12. Export Control: Licensee acknowledges that the Software is subject to US export control laws, including the US Export Administration Act and its associated regulations, and may be subject to export or import regulations in other countries. Licensee agrees to comply strictly with all such laws and regulations, and agrees not to export, re-export, or transfer the Software (i) to Cuba, Iran, North Korea, Sudan, Syria, or any other country that is subject to comprehensive U.S. economic sanctions, or to the governments of such countries, wherever located; (ii) to persons or entities on the Specially Designated Nationals List of the Office of Foreign Assets Control, U.S. Department of the Treasury, or the Denied Persons, Entity, or Unverified Lists of the Bureau of Industry & Security, U.S. Department of Commerce; (iii) to any person or entity engaged in the development or production of nuclear, biological, or chemical weapons, missiles, or unmanned aerial vehicles; or (iv) to any person or entity you have reason to believe may transfer or deploy the Software to or for any of the foregoing persons, entities, or uses.

13. Restricted Rights: The Software constitute “commercial items” as that term is defined at 48 C.F.R. 2.101 (October 1995) consisting of “commercial computer software” and “commercial computer software documentation” as such terms are used in 48 C.F.R. 12.212 and are provided to the U.S. Government only as a commercial end item. Consistent with 48 C.F.R. 12.212 and 48 C.F.R. 227.7202, all U.S. Government End Users acquire the Software and its associated documentation with only those rights set forth therein.

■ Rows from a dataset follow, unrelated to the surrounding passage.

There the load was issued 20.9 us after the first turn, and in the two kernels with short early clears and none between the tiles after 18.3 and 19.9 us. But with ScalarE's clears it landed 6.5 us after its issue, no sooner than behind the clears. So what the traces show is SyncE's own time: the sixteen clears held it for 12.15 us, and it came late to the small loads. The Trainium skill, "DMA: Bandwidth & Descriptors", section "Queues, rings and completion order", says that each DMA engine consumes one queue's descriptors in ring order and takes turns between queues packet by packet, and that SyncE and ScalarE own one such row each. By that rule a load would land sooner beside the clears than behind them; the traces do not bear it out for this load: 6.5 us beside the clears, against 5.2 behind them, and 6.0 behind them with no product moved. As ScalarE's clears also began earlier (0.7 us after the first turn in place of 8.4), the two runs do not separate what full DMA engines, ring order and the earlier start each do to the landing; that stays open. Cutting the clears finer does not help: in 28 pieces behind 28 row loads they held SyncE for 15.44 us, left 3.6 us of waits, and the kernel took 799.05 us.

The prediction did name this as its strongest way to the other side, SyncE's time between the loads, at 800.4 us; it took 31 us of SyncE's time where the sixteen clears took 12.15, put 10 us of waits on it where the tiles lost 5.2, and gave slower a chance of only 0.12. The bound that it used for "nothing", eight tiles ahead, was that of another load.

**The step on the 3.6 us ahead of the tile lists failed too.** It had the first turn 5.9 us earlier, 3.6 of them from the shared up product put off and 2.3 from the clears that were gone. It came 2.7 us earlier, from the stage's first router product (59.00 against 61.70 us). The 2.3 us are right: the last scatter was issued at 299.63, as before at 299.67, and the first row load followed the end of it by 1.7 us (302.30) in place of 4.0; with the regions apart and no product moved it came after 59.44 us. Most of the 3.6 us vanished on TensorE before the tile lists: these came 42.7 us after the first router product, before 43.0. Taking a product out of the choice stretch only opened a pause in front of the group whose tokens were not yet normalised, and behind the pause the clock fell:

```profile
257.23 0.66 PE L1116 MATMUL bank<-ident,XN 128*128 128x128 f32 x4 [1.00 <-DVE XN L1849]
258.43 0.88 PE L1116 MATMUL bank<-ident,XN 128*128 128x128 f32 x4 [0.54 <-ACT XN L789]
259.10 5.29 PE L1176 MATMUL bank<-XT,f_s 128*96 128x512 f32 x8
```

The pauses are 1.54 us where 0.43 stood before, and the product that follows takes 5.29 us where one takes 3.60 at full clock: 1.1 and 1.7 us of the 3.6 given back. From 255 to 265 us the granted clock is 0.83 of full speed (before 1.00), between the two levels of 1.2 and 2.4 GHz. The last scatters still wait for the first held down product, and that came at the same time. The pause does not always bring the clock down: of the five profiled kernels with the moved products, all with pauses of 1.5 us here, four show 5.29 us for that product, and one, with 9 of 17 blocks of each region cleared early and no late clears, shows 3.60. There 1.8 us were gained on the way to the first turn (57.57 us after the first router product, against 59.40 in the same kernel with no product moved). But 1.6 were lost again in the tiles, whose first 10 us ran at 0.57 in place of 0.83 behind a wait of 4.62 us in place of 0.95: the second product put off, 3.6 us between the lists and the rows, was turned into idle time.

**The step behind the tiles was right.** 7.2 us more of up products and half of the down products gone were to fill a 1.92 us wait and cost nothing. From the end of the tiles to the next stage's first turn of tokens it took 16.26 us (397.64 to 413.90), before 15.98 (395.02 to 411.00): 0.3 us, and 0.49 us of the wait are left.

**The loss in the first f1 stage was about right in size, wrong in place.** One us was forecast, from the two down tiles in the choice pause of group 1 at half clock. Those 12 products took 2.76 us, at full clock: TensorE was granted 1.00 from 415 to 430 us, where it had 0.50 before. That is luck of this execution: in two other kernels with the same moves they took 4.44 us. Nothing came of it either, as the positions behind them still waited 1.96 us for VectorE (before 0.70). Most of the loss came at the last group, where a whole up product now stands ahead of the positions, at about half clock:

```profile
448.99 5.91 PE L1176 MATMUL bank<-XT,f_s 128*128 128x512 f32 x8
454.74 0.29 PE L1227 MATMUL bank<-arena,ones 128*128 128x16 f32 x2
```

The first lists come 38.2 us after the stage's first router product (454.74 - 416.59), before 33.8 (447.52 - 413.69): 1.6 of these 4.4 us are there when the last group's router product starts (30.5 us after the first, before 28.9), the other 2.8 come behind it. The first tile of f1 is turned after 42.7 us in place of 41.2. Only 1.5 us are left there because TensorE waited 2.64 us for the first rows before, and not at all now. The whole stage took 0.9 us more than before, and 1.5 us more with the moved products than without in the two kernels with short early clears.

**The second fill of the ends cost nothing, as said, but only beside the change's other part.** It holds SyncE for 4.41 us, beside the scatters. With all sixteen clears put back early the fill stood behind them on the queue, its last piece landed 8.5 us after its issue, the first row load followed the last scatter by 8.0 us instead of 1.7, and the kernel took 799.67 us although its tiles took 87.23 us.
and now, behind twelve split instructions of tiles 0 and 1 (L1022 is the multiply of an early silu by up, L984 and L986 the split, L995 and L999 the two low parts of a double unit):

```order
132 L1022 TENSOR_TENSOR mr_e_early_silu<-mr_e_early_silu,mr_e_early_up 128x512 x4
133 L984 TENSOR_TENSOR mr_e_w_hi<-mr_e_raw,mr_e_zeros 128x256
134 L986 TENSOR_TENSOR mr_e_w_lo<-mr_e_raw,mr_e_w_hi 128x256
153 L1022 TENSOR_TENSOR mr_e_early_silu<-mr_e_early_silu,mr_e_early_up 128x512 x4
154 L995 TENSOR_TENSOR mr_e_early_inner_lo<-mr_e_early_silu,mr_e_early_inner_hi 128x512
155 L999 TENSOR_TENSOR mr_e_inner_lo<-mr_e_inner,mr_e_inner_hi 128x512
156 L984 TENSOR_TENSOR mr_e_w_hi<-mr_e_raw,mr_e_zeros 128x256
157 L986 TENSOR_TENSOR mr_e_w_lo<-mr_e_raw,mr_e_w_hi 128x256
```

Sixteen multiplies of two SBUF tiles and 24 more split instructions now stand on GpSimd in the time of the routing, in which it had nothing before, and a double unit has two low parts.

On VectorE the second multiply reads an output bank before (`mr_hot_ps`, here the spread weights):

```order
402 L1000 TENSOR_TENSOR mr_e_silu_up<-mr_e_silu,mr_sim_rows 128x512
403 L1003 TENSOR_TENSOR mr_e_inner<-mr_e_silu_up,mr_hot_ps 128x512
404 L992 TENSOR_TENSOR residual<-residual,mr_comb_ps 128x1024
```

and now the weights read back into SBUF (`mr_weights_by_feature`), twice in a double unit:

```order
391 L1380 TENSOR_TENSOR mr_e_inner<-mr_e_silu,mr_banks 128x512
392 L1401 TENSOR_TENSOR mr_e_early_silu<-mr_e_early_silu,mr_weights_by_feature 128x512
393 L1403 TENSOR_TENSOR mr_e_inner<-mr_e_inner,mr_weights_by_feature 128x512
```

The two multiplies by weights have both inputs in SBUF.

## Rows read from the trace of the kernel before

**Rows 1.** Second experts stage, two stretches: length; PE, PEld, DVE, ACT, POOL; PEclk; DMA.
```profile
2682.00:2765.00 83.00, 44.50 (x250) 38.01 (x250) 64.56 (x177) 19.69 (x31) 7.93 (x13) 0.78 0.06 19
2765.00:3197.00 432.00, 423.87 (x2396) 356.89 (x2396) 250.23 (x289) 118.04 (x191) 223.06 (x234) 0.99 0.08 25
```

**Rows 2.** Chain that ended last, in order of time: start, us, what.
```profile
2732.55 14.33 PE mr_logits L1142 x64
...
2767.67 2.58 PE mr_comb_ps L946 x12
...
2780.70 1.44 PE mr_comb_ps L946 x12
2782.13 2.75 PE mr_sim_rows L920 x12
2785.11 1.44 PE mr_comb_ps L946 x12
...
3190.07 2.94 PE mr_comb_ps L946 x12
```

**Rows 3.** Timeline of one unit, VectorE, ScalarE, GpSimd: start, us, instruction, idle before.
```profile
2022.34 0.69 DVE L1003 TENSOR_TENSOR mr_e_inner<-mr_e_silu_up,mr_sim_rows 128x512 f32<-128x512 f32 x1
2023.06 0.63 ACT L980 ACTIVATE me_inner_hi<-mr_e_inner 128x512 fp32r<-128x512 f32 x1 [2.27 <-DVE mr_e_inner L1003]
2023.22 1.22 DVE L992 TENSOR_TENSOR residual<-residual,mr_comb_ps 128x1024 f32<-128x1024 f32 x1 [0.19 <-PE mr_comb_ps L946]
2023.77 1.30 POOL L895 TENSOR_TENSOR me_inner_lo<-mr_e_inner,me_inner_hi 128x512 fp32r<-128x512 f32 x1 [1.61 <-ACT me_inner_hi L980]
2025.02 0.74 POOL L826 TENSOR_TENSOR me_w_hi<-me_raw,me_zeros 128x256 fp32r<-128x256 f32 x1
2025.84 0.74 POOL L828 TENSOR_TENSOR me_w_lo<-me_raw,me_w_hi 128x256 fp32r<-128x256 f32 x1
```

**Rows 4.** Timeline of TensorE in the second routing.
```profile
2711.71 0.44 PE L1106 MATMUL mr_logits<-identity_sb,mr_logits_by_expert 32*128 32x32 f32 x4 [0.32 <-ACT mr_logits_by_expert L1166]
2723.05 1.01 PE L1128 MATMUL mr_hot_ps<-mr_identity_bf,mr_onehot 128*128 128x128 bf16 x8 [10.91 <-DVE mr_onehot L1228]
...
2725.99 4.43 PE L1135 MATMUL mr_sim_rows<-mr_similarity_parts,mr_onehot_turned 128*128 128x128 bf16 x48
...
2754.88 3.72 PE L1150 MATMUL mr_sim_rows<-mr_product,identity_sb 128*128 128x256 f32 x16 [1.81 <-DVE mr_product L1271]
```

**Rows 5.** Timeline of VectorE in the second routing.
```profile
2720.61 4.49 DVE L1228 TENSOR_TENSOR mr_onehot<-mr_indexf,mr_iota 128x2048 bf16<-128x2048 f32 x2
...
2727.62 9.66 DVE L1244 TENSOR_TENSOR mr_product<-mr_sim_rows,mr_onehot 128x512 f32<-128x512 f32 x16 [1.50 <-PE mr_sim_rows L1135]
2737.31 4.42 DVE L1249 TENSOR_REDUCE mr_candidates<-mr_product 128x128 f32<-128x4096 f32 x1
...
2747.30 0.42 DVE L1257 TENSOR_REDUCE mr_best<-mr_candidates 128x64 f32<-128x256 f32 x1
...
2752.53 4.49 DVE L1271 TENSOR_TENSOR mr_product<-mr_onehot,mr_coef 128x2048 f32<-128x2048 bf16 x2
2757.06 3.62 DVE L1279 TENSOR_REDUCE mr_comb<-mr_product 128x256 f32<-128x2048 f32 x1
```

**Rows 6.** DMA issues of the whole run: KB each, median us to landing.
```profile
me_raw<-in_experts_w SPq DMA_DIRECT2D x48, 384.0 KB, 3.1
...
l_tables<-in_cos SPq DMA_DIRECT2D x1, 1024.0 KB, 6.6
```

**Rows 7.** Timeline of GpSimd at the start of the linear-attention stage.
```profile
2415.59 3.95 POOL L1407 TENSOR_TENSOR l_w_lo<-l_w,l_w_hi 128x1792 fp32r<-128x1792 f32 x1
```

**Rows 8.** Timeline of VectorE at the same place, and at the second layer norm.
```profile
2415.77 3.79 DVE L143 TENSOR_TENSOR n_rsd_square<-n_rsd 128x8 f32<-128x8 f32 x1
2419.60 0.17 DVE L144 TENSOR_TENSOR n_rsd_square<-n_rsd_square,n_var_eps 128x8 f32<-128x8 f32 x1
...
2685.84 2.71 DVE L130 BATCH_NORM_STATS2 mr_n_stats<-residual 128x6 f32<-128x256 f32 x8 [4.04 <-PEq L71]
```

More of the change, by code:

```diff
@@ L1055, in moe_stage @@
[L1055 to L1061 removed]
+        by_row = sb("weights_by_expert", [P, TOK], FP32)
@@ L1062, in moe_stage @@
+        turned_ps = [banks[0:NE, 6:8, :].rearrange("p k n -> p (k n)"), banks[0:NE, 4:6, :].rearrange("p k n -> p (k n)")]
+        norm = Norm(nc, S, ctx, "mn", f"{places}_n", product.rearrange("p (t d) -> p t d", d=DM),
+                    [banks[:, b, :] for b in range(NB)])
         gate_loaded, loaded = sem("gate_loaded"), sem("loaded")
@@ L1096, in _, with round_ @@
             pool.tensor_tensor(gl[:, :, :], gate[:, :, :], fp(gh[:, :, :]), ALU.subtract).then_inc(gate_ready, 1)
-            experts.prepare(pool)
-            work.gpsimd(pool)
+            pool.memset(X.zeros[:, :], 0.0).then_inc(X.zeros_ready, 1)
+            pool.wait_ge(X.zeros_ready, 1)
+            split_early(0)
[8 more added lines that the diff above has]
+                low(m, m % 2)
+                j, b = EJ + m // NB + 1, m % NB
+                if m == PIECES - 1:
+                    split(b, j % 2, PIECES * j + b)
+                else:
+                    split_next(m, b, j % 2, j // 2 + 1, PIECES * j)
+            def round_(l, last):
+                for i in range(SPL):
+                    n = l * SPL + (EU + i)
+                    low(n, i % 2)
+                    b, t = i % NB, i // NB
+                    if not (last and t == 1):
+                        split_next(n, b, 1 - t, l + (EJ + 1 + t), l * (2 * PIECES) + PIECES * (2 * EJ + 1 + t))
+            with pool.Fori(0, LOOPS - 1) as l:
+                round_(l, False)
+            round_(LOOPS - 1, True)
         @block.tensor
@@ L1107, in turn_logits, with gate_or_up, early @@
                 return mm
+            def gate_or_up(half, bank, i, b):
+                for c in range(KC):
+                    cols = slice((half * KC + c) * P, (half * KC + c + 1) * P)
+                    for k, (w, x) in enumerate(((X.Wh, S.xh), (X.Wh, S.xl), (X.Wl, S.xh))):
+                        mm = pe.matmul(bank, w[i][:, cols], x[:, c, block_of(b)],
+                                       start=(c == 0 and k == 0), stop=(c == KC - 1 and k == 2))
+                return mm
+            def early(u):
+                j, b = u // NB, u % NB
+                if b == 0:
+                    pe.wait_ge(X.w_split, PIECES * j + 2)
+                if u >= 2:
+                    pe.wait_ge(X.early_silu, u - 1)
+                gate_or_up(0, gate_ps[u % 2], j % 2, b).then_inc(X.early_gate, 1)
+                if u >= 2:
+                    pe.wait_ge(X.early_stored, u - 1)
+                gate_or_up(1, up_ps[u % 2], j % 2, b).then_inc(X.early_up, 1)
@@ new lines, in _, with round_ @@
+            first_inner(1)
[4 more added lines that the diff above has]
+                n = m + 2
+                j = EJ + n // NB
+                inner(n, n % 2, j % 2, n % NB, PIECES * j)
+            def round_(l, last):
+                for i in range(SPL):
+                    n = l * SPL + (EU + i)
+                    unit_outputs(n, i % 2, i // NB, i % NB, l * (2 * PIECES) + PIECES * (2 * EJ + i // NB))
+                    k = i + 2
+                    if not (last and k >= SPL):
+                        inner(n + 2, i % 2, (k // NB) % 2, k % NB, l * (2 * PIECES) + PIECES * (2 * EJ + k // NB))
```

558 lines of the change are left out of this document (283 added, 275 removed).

14. Notices:  Any notice required or given hereunder shall be in writing and addressed to Infinio or to Licensee, as the case may be, at the party’s principal place of business and shall be deemed given (i) upon receipt if by personal delivery, (ii) upon acknowledgement of receipt if sent by electronic mail, or (iii) upon receipt if by next day delivery by a major commercial delivery service.

15. Publicity. Licensee grants Infinio the non-exclusive right to use Licensee’s name and company logo in connection with Infinio’s marketing efforts, including displaying same on its customer lists and website.